第30回 龍馬と弥太郎、ゆかりの地"長崎"にそびえ立つ

坂本龍馬像  岩崎弥太郎像

 威風堂々・・・、長崎港を間に挟んで秋空に向かいそびえ立つ像。長崎市の風頭(かざがしら)公園と高島港には幕末に活躍した土佐出身の2人の立像があります。みなさんご存知の坂本龍馬と、三菱財閥の礎を築いた岩崎弥太郎(いわさきやたろう)です。龍馬像の視線は眼下に広がる長崎港を見つめていますが、その長崎港の玄関口に位置する高島に建つのが弥太郎像です。
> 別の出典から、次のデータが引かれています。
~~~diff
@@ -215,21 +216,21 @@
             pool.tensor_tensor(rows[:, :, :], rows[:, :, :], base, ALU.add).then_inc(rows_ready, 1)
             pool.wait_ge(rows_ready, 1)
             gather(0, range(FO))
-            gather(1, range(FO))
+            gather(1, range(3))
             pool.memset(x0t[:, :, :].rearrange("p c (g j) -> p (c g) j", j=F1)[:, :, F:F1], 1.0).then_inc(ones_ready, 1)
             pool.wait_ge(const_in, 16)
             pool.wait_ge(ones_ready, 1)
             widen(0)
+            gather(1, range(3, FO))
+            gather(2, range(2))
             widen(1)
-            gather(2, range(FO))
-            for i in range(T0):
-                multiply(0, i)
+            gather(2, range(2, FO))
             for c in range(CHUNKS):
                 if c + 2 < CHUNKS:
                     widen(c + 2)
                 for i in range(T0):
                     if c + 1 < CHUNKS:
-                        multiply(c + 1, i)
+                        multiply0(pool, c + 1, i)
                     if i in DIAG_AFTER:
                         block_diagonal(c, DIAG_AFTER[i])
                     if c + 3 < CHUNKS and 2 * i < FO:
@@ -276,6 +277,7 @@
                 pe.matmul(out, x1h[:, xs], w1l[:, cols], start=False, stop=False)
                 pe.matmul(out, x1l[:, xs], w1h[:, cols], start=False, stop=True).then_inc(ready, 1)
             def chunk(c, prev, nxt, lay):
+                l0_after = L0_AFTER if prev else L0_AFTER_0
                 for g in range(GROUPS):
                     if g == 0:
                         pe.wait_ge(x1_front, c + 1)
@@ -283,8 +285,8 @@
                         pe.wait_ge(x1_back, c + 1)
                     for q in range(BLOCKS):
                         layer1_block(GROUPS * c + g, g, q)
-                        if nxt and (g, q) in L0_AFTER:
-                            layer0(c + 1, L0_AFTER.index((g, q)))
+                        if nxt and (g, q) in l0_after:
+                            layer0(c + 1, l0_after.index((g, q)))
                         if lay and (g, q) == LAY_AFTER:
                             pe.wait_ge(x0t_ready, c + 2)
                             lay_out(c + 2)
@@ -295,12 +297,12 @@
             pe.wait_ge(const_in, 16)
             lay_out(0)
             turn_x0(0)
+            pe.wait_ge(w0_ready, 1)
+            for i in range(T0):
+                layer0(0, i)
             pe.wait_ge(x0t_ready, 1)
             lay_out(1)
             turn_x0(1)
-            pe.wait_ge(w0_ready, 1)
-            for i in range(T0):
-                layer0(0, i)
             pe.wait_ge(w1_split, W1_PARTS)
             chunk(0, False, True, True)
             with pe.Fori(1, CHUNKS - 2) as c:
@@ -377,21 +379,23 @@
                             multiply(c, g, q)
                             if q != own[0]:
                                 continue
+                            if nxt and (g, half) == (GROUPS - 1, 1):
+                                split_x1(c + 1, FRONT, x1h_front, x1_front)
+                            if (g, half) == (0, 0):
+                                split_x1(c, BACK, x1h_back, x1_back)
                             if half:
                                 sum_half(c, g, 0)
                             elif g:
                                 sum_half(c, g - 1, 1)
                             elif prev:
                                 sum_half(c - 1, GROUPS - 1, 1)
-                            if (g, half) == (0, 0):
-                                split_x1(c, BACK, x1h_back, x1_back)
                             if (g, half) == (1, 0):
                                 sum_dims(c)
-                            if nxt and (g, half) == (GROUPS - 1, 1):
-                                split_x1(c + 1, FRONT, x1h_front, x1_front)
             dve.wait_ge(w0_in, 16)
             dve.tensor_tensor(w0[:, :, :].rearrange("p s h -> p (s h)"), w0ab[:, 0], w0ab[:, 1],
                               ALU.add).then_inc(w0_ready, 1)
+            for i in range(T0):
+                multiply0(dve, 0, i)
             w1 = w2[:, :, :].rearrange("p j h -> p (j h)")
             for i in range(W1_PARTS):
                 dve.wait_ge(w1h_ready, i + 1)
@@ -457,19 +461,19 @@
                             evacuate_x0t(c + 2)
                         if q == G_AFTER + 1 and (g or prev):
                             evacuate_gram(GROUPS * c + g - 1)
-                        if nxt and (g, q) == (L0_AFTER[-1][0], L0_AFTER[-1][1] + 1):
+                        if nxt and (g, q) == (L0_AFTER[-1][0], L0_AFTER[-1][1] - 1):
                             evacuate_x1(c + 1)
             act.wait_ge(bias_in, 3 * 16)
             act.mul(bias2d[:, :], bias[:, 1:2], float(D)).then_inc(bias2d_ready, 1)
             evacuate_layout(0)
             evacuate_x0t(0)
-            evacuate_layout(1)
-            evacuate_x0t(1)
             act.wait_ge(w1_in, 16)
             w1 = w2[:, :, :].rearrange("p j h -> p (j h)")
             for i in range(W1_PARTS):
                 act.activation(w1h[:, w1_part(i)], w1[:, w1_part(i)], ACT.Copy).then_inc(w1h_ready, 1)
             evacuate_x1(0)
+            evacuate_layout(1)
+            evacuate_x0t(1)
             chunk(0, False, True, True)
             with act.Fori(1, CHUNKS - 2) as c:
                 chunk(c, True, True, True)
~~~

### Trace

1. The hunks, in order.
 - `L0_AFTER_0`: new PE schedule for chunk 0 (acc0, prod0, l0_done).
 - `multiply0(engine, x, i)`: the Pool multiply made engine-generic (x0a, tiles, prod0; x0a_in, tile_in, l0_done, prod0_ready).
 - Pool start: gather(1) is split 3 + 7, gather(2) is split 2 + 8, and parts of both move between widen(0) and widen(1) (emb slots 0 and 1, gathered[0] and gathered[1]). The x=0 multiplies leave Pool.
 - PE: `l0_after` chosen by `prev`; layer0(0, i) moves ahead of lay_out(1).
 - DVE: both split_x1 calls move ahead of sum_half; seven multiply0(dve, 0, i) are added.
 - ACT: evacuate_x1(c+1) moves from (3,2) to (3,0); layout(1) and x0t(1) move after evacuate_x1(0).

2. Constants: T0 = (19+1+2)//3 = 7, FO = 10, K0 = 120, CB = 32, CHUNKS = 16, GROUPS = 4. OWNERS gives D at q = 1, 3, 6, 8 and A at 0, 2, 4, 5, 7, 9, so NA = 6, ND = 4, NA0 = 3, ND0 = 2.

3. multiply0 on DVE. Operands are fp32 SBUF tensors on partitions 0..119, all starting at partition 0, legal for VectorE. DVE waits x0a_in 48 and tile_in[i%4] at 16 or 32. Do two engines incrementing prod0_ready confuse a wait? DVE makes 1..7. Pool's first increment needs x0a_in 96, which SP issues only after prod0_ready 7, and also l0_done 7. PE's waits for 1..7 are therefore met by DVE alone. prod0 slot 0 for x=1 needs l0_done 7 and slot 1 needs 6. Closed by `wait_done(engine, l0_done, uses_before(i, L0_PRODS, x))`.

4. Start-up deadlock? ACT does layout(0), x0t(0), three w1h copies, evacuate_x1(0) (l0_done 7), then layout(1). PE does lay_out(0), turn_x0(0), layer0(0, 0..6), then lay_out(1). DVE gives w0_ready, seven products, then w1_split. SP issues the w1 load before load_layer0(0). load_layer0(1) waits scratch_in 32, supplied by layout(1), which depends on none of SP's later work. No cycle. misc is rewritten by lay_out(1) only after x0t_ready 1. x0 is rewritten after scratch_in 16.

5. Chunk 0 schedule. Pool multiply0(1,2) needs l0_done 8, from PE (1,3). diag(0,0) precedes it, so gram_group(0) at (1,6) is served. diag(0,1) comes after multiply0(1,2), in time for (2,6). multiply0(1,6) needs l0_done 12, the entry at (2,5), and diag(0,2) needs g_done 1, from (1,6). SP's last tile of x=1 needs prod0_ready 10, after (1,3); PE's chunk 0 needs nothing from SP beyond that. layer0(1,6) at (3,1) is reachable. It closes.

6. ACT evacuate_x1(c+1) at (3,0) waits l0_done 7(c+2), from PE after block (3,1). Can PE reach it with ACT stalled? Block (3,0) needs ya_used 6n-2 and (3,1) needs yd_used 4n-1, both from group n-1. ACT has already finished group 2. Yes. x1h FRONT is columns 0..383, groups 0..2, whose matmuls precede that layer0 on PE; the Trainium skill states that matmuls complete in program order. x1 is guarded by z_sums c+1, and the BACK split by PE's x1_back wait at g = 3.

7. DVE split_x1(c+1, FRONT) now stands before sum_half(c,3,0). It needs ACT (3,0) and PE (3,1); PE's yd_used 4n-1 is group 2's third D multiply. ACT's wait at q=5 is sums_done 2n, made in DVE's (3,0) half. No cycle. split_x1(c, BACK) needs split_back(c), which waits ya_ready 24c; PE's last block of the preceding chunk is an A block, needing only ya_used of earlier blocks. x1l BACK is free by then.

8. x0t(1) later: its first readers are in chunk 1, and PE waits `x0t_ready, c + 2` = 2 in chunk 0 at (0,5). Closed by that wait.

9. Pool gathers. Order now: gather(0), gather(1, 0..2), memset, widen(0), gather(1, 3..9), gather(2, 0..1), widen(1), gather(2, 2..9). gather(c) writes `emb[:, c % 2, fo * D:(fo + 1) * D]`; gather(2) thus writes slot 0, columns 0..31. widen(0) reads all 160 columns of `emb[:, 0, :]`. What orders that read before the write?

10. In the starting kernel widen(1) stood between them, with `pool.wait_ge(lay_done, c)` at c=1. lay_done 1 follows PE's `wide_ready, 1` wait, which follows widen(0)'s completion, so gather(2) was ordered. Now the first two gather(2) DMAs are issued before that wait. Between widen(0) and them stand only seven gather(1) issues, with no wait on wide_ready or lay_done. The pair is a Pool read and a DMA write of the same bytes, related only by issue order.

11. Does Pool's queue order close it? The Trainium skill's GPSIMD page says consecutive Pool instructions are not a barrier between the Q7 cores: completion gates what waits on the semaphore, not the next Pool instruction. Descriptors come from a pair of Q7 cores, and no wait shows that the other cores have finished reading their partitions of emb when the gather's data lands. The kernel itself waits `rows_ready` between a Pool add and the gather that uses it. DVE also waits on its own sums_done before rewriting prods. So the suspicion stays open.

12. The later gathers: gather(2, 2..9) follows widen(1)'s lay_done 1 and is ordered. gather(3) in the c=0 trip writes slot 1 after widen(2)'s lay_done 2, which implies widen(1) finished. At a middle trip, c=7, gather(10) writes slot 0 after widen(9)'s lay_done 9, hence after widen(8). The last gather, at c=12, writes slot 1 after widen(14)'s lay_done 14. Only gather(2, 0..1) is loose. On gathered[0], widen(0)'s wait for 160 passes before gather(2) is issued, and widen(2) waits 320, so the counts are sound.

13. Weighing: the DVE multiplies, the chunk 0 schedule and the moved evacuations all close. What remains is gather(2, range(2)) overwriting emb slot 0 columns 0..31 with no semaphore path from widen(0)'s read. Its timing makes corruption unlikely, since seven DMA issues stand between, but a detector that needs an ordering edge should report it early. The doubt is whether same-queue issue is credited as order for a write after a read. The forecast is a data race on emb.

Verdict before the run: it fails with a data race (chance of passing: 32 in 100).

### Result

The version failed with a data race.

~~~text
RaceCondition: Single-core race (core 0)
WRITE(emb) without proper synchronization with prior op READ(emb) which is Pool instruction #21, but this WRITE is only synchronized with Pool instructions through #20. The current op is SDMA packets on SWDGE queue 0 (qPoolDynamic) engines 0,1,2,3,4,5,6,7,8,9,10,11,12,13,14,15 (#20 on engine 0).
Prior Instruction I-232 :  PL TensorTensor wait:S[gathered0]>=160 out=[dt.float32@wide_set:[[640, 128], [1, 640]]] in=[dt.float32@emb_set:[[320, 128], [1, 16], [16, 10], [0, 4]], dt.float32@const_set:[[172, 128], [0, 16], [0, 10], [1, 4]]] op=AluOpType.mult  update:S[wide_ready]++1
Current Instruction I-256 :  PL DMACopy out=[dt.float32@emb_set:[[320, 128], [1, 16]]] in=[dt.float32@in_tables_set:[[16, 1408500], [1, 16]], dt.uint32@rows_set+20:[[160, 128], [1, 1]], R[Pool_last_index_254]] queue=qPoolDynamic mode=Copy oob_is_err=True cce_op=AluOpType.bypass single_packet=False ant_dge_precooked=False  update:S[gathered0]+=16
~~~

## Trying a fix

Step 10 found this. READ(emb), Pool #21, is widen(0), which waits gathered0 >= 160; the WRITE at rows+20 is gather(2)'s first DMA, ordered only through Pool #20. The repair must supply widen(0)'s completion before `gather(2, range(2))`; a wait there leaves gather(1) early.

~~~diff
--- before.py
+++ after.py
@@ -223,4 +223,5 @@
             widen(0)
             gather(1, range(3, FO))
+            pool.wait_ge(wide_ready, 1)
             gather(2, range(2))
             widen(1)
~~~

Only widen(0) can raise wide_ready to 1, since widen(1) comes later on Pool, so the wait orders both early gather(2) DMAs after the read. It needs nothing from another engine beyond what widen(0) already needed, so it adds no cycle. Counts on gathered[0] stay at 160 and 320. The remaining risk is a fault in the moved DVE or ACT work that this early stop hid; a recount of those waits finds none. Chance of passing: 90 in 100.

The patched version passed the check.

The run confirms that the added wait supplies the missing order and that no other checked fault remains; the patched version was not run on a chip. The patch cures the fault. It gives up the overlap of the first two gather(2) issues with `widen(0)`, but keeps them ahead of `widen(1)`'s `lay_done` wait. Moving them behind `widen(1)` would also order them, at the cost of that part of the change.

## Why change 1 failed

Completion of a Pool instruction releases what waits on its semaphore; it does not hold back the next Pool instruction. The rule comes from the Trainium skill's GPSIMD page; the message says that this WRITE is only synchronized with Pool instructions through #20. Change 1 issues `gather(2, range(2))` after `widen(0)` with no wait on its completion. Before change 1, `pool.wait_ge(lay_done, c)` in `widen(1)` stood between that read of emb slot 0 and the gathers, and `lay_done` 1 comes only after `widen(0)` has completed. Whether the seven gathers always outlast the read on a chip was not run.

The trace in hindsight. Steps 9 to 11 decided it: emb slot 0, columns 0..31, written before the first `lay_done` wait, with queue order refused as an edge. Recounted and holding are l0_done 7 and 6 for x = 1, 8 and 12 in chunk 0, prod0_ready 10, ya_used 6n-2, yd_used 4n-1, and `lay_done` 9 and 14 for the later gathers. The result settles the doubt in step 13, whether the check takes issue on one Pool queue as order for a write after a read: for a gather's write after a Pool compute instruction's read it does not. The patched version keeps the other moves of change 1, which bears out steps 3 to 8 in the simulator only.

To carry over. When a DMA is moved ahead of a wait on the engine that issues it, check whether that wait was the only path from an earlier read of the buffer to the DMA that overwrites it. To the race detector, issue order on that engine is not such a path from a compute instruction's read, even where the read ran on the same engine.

龍馬と同じように、弥太郎もまた幕末に長崎を訪れ活躍したひとりなのです。同郷の2人は長崎の地で交流を深めてきます。そして龍馬の死後、明治の新時代を迎え、弥太郎は龍馬も夢みていたといわれる海運業を興していきました。今回は2人が長崎で関わった2つの事件を振り返りながら、長崎ゆかりの地を巡ることにしましょう。

歴史のとびら

「伊呂波丸(いろはまる)事件」と「英国人水夫殺害(イカルス号)事件」

 1867年(慶応3)4月23日の夜。海援隊士を乗せた伊呂波丸が濃霧の中を航行中、突如現れた紀州藩の明光丸が横腹に衝突し、その衝撃で伊呂波丸は沈没してしまいました。龍馬ら乗組員は、相手方の船に乗り移り全員無事でした。龍馬率いる海援隊は、この事故に対して相手方に否があるとして紀州藩に抗議。土佐藩の後藤象二郎が全権となり紀州藩と交渉を行い、明光丸士官の詫び状一札と賠償金8万3千両余りを得たのです。この事件では土佐商会に着任したばかりの岩崎弥太郎も土佐藩側の一員として交渉に関わっています。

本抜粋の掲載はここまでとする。